Punitive damage cases are therefore often the “paradigm case” requiring independent counsel. Insureds should always challenge the refusal to provide Cumis counsel in these situations.
Conclusion
Carriers, and courts, need to be reminded of the conceptual underpinnings of the Cumis decision. The rules of ethics require independent counsel be provided in situations far beyond those set forth in Civil Code §2860. Even the supposed limitation on having to provide independent counsel where punitive damages are alleged should not be an impediment to demanding and obtaining such independent counsel in most situations.
E. Gerard Mannion
Gerard Mannion has been successfully representing policyholders in insurance coverage and bad-faith matters for 35 years. He has handled many different types of insurance matters, including duty to defend claims, property claims, excess judgment actions, life and disability actions, director and officer liability claims, disputes between primary and excess carriers, environmental claims, and maritime actions. He is a past president of San Francisco Trial Lawyers Association, and is an emeritus member of the Board of the Consumer Attorneys of California. He is a frequent lecturer on insurance coverage and bad-faith issues. He consults with plaintiff’s attorneys on these issues.
Wesley Lowe
Wesley Lowe also represents policyholders in their claims against insurance companies. He and Gerry Mannion have practiced together for almost 30 years. His practice emphasizes suing insurance companies for coverage and bad faith, and he has litigated claims involving a wide variety of insurance, including homeowners and renters, automobile property and liability, commercial property and liability, life, health and accident, and disability.

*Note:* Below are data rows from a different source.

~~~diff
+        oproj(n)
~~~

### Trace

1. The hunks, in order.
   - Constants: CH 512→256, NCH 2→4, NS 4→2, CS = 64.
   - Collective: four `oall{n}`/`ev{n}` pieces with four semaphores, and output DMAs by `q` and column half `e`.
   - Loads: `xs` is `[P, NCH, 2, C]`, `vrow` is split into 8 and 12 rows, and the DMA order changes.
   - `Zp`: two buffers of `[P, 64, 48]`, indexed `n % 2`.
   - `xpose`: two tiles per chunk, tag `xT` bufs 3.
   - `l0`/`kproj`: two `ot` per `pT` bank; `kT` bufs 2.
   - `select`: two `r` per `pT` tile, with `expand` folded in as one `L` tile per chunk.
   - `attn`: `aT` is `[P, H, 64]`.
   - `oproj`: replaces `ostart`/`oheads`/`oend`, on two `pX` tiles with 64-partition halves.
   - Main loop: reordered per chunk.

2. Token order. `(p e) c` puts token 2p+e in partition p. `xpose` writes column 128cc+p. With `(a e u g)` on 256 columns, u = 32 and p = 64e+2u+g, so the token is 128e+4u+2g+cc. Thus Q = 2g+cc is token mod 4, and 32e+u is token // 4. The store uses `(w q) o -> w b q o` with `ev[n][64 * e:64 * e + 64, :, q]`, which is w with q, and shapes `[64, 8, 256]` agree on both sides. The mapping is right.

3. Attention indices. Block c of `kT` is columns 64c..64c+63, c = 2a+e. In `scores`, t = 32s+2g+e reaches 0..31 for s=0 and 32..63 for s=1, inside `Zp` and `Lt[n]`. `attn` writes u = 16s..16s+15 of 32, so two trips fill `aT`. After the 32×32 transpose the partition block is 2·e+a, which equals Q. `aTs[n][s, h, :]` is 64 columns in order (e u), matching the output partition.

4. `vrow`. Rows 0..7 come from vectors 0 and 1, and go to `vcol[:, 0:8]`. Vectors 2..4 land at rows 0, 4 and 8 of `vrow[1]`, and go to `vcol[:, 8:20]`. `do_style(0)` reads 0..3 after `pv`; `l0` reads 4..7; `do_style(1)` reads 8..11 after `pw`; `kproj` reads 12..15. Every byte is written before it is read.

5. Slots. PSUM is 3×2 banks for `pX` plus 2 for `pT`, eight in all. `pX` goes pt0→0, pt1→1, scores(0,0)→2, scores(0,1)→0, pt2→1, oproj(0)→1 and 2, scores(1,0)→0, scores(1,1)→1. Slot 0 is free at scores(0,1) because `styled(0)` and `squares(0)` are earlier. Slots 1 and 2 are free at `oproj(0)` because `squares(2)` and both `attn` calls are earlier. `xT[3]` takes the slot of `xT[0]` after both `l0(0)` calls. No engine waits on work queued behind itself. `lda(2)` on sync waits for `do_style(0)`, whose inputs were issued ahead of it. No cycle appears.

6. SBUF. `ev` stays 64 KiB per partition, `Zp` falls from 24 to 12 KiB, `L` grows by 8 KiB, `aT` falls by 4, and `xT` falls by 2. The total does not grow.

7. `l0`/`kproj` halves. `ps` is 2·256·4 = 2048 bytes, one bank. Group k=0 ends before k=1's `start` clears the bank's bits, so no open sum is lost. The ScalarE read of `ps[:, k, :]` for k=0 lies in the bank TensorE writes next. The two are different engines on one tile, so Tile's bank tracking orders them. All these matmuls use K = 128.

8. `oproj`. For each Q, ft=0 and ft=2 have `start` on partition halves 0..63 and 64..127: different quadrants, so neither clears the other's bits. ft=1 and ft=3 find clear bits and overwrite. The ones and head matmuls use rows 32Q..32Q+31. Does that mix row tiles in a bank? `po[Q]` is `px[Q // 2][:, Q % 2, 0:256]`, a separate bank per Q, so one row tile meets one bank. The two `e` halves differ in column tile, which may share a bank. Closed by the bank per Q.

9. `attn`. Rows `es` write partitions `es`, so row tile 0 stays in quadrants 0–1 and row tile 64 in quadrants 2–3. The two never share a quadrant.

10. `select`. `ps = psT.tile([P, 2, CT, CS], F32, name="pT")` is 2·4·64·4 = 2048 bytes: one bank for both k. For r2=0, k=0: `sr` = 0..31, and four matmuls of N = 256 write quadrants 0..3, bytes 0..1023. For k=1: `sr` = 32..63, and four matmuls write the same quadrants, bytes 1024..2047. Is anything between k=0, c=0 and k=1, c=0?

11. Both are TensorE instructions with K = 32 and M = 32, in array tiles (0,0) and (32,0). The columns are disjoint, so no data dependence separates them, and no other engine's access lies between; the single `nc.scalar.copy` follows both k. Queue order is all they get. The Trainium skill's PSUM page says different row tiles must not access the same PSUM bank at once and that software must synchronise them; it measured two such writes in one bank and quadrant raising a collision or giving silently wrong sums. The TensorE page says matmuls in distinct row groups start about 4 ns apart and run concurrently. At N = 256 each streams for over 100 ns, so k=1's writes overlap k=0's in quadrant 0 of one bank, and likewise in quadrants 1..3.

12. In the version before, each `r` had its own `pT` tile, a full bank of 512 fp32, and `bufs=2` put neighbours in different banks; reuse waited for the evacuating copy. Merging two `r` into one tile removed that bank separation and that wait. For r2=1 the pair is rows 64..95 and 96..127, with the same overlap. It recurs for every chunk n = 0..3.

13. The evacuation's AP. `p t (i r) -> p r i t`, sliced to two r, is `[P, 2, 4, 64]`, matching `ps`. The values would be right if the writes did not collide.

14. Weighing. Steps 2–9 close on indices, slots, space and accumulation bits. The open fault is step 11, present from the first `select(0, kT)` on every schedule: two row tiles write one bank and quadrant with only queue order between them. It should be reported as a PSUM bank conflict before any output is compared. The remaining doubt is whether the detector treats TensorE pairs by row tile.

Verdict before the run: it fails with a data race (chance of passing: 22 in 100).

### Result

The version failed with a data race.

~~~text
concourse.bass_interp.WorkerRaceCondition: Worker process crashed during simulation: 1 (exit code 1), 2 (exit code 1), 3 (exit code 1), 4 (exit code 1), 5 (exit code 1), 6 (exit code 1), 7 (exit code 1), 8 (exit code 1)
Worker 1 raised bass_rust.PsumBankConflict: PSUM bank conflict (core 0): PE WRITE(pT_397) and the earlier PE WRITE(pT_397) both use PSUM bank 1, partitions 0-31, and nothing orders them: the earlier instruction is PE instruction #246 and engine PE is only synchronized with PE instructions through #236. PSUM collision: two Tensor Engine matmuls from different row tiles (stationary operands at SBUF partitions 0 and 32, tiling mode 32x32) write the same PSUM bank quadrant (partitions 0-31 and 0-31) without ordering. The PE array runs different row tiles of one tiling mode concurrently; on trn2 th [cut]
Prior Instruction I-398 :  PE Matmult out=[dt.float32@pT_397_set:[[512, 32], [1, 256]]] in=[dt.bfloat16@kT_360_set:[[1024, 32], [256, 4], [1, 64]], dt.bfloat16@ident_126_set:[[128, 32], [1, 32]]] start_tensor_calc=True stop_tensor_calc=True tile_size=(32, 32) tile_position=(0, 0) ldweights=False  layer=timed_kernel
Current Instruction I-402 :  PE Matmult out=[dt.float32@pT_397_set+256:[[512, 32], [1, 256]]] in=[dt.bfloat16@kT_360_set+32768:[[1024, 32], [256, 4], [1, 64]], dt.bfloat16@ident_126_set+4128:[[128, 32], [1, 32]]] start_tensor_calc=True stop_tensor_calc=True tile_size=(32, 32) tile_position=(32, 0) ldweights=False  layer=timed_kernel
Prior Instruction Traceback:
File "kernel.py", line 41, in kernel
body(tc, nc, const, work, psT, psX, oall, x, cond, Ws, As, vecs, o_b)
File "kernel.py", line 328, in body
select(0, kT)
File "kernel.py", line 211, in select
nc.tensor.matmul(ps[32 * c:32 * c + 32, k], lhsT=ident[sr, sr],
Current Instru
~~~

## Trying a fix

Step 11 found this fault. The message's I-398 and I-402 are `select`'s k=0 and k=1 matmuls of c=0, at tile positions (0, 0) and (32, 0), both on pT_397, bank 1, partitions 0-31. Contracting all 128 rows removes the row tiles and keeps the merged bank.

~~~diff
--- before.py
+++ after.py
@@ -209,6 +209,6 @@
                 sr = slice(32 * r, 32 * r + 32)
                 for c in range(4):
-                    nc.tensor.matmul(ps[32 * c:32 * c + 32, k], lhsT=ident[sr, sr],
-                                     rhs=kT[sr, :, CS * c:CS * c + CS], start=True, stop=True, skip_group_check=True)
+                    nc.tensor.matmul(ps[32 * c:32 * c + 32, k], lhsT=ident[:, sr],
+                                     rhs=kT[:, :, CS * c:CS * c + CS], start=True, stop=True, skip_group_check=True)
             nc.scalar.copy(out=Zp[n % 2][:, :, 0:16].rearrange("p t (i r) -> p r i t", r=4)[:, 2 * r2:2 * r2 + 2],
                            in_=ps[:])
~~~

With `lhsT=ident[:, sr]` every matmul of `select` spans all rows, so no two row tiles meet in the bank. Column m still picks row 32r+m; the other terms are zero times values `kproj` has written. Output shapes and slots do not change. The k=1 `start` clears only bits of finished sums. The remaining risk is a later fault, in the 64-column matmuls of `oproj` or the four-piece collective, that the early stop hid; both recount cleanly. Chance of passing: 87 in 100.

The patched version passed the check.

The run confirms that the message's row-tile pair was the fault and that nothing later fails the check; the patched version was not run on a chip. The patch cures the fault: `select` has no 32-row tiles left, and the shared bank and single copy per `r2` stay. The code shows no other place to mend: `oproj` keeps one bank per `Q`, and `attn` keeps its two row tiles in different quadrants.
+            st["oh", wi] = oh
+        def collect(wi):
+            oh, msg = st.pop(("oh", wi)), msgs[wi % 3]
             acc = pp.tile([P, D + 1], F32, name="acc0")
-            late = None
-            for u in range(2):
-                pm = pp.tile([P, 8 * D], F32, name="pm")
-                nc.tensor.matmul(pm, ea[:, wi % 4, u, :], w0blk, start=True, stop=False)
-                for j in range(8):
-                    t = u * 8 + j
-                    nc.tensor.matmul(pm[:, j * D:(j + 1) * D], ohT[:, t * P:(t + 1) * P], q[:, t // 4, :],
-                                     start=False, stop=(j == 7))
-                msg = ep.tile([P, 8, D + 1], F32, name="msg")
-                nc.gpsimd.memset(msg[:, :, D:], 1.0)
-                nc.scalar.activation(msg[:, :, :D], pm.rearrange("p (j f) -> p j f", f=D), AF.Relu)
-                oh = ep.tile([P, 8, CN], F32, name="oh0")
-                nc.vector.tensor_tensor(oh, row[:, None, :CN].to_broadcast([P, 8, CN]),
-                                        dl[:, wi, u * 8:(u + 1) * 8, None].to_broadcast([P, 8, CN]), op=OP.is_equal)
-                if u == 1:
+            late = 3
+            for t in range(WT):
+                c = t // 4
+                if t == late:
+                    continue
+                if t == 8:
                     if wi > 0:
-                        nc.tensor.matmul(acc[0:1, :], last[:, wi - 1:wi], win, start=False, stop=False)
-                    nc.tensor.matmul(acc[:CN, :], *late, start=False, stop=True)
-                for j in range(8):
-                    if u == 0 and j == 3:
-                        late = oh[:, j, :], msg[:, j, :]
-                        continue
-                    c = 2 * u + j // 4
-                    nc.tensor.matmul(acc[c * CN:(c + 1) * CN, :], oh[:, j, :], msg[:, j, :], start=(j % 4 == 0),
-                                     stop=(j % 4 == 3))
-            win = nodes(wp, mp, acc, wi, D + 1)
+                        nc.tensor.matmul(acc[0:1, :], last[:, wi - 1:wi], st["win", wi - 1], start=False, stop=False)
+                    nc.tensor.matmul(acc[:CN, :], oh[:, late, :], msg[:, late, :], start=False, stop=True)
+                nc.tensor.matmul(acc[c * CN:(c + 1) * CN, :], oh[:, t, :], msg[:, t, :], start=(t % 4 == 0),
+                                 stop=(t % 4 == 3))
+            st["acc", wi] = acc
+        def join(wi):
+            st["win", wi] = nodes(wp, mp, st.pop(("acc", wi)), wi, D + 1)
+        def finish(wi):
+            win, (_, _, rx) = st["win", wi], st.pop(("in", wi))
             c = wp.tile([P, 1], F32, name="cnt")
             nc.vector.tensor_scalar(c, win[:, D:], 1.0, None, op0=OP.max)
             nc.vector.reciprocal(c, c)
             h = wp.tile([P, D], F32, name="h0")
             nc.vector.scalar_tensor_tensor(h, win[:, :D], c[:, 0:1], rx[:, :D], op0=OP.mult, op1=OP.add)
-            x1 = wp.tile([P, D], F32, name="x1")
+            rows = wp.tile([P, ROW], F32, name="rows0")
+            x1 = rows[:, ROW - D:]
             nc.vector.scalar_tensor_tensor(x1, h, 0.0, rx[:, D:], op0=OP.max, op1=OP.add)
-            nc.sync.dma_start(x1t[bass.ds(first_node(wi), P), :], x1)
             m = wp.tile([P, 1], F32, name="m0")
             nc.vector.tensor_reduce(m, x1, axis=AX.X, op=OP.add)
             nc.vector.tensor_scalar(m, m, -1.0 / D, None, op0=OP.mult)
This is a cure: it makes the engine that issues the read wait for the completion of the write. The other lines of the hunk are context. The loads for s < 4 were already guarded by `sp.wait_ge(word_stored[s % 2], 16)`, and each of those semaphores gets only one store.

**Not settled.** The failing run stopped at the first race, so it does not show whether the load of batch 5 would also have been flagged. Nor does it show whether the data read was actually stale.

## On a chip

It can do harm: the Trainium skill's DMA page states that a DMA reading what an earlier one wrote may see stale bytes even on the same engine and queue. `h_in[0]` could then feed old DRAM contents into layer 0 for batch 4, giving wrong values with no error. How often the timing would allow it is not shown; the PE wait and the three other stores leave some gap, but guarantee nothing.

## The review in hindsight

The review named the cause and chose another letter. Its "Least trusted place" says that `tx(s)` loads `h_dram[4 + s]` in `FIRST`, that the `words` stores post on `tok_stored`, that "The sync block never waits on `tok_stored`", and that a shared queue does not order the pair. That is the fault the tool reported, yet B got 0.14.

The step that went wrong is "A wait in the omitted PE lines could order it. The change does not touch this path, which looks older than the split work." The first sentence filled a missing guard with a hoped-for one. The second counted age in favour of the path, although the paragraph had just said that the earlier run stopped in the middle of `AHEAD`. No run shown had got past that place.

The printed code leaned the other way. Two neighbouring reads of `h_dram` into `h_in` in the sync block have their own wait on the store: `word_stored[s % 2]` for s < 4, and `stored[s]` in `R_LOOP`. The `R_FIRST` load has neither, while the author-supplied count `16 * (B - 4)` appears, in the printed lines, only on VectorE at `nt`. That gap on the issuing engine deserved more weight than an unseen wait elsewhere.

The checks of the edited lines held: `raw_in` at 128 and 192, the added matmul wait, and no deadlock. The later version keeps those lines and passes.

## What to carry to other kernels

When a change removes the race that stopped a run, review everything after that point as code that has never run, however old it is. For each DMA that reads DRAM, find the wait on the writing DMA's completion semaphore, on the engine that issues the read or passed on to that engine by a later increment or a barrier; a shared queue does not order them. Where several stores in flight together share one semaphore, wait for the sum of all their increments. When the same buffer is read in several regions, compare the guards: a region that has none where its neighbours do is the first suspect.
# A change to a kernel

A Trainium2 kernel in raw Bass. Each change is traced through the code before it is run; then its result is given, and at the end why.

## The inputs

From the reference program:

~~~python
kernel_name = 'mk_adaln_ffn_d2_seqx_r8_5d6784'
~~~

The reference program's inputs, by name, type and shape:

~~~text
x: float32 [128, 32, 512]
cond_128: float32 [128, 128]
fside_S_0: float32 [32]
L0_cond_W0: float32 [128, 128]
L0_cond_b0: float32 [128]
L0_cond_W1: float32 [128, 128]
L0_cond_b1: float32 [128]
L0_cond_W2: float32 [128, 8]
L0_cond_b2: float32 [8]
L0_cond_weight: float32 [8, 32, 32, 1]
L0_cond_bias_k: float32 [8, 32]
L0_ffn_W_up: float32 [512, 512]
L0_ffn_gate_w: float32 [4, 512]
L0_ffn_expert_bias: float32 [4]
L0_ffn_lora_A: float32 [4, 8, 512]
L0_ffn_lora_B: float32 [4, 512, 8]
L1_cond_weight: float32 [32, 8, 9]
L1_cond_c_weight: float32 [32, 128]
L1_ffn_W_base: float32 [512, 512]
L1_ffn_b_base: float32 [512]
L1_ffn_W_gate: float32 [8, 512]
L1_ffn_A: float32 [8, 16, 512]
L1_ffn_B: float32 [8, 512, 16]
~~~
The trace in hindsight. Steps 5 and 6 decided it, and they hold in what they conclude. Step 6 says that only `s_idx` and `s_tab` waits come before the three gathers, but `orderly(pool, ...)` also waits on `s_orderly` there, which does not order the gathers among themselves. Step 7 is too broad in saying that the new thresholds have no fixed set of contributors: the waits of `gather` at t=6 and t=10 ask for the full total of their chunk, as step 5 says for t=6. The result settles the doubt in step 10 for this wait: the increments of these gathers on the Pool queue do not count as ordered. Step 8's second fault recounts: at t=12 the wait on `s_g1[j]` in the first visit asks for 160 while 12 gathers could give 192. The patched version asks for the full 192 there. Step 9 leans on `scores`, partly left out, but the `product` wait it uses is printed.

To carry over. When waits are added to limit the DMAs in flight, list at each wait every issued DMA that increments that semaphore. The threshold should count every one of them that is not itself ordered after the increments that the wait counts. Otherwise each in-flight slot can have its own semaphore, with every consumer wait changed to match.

He has extensive experience in insurance coverage matters, including duty to defend issues, and has served as coverage counsel for the insured/defendant in several different types of litigation.
Endnote
1 Civil Code §2860 was one of the progeny of the infamous “napkin deal” which was an agreement that was struck (and memorialized on a napkin) between CAOC and the business interests in order to head off an initiative fight. The deal also brought changes to the punitive damages statute, provided immunity to the tobacco companies, etc.
2 These “limitations” have done nothing but create confusion and problems for insureds ever since.
3 For example, carriers like to play the game of saying they are not “reserving their rights” with regard to certain claims, they are simply denying coverage for those claims. From a practical standpoint, that is a distinction without a difference, although the language of subsection b of §2860 does seem to support that view.
4 The Canons of Ethics were not amended to change an attorney’s obligation with regard to advising an insured of a conflict, and then withdraw from the conflicted representation. Consequently, every situation must still be evaluated in accordance with those Canons. If there is a conflict between the Canons and Civil Code section 2860, as far as the attorney is concerned, the former must prevail.
5 Civil Code §2860 provides in subpart (a) that if the carrier has a duty to defend “ . . . and a conflict of interest arises which creates a duty on the part of the insurer to provide independent counsel to the insured, the insurer shall provide independent counsel . . . . The statute does not require that there be a “reservation of rights” or a “statement of conflict”. The obligation exists when a “conflict of interest arises”. This is a practical analysis which is dependent upon the actual circumstances and relationship between the parties.